Curitiba – As 460 páginas da primeira sentença da Operação Quadro Negro, que foi publicada no dia 10 de setembro, fornecem vasto material para uma análise mais intimista do esquema que desviou milhões de reais que deveriam ter sido usados na construção de escolas no Paraná.

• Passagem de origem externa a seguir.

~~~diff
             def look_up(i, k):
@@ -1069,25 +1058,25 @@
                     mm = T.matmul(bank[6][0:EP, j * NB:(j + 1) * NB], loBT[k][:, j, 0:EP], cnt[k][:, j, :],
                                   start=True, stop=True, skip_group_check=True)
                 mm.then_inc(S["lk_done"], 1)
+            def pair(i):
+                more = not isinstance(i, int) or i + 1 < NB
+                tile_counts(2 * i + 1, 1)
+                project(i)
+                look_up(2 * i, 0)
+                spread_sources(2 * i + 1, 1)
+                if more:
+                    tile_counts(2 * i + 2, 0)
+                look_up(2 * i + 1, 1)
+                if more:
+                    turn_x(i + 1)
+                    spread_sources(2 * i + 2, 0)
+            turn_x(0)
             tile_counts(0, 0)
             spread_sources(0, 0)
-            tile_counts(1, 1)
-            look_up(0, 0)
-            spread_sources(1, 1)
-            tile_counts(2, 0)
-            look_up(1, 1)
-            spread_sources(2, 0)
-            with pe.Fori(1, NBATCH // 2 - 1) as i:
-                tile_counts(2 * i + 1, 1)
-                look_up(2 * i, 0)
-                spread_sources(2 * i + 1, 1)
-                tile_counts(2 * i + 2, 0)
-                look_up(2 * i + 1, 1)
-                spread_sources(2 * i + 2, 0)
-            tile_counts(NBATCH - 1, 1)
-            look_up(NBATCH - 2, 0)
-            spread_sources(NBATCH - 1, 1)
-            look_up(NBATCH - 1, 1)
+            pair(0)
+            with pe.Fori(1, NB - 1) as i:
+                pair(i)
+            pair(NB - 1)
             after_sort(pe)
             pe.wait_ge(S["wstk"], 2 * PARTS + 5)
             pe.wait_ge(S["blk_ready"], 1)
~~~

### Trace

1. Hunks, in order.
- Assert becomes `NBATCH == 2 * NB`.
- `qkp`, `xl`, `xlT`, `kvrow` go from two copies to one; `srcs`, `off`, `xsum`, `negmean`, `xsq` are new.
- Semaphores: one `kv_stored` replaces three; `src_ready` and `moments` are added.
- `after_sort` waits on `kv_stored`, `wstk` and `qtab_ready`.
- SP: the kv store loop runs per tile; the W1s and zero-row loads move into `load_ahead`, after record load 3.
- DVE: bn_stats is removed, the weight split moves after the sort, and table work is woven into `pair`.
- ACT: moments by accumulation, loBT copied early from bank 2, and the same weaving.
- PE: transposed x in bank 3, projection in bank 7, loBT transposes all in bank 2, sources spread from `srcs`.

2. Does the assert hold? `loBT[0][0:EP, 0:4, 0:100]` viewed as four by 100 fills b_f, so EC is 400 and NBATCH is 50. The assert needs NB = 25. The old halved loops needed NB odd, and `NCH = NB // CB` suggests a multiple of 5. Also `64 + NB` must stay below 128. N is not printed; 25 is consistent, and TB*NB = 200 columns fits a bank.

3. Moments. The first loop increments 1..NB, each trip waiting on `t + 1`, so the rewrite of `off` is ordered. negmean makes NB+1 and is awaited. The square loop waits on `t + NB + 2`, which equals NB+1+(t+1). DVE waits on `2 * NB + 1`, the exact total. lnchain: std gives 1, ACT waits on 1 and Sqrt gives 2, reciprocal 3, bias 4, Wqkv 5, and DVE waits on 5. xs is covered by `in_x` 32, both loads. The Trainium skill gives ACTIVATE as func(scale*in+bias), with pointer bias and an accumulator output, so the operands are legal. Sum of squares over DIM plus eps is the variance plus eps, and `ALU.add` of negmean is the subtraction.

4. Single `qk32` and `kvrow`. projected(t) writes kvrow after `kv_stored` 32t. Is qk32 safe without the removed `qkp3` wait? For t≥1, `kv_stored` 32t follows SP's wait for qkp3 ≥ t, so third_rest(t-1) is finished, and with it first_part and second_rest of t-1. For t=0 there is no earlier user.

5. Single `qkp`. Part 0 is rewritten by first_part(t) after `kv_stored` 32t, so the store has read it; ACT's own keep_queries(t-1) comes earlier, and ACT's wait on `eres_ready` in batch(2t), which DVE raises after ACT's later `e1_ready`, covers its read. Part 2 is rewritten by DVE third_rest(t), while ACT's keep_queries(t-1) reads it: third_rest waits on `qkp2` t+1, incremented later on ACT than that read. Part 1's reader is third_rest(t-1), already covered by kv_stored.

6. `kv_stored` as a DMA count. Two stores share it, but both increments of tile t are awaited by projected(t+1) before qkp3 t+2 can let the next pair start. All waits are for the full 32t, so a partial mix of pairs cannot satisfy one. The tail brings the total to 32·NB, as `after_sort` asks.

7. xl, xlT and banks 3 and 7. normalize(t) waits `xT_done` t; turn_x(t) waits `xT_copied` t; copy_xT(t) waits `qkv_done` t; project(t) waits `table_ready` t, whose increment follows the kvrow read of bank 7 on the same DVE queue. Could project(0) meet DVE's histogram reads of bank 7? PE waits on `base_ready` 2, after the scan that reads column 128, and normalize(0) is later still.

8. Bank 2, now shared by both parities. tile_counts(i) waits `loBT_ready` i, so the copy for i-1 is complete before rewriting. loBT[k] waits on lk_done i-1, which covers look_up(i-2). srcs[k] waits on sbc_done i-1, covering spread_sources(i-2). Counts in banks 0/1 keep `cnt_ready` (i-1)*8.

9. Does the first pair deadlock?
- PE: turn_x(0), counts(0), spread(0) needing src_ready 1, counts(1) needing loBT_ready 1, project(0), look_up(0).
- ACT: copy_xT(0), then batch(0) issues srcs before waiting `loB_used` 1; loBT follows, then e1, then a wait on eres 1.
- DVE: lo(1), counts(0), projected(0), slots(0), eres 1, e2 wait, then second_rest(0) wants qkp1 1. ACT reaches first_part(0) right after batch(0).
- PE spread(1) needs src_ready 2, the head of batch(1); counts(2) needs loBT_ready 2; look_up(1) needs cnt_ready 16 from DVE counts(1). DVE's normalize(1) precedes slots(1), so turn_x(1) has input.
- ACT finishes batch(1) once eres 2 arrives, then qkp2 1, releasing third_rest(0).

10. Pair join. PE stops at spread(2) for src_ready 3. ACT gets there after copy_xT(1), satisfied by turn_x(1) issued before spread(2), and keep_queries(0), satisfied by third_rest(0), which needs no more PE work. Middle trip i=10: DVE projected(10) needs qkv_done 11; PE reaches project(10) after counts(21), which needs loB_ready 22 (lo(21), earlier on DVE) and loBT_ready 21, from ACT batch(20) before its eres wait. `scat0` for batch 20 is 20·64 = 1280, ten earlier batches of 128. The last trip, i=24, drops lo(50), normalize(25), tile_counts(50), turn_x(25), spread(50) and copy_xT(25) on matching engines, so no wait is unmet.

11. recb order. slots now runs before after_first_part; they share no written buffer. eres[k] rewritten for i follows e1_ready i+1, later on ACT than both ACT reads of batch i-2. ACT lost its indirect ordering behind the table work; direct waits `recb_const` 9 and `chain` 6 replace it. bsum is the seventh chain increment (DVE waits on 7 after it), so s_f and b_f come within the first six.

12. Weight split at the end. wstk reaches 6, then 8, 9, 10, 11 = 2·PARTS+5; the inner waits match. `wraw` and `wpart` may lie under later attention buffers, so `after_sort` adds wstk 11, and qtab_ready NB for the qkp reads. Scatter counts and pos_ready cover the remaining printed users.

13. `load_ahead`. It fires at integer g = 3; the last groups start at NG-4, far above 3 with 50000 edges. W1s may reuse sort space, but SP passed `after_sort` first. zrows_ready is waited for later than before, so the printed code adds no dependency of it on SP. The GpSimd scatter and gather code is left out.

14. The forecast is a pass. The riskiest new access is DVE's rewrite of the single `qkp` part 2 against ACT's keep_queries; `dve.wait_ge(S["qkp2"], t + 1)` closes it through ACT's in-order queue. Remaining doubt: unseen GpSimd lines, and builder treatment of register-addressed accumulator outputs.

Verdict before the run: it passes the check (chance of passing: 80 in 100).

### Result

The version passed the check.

João Frey, da Gazeta do Povo, esmiúça a sentença e revela que, de modo geral, pelo que revelaram os delatores e pelo que atestou o juiz Fernando Fischer, o esquema funcionava da seguinte forma: a Construtora Valor disputava licitações do governo do Paraná com preços muito abaixo dos concorrentes para garantir a vitória já tendo acordado aditivos à obra que compensariam essa redução inicial do preço. A segunda etapa do esquema era usar parte do dinheiro desviado dos aditivos para financiar campanhas eleitorais do (então chefe) ex-governador Beto Richa (PSDB). Detalhe: a parte que envolve Beto Richa foi delatada e denunciada pelo Ministério Público do Paraná, mas não foi contemplada nessa sentença porque Richa só foi denunciado após deixar o cargo e o foro privilegiado.
A vítima
O primeiro detalhe curioso contido na sentença é o modo como Eduardo Lopes de Souza – dono da Valor e figura central do esquema – se disse “vítima do sistema político” e, portanto, não agiu dolosamente ao desviar o dinheiro que recebeu para construir escolas públicas.
A argumentação de Eduardo Lopes de Souza foi rechaçada pelo juiz. “Sua condição pessoal e grau de instrução permitem concluir que era plena a capacidade de reconhecer o injusto e de agir de outro modo, uma vez que não havia nenhuma coação ou outro fator externo que o induzisse a cometer os delitos, a não ser a sua ganância e a busca de aumentar seu patrimônio”, escreveu Fischer.
Porsche e Jet ski
Outro ponto revoltante é o destino do dinheiro desviado. Além de campanhas políticas, os recursos que ficaram com o empreiteiro foram usados para comprar carros de luxo, entre eles um Porsche 911 Carrera, um Audi SQ5 e uma Mercedes-Benz A45. Além de jet skis e imóveis na praia, que foram colocados no nome do filho de Eduardo Lopes de Souza.
Bur(r)ocracia
Boa parte das estruturas do Estado que o tornam grande e lento existem em nome do controle dos atos da administração pública. Se seguidas à risca, as etapas do processo administrativo garantem a lisura das ações do Estado independentemente das intenções e do caráter das pessoas envolvidas.
No caso da Quadro Negro, entretanto, más práticas dentro do governo do Paraná abriram espaço para os desvios. Engenheiros responsáveis pela fiscalização das obras preenchiam relatórios sem ir aos canteiros, assinavam medições que nunca existiram para pagamento de serviços não executados. Isso permitiu que a construção evoluísse no papel sem que um único tijolo fosse assentado na vida real.
“Essas atribuições [do cargo] deixam cristalino que é dever do engenheiro que fiscaliza a obra comparecer à obra. Parece óbvio, até porque é óbvio, mas algumas defesas insistem na ideia de que o procedimento de emitir e assinar um relatório de vistoria de obra sem ver a obra é correto”, sentenciou o juiz Fischer.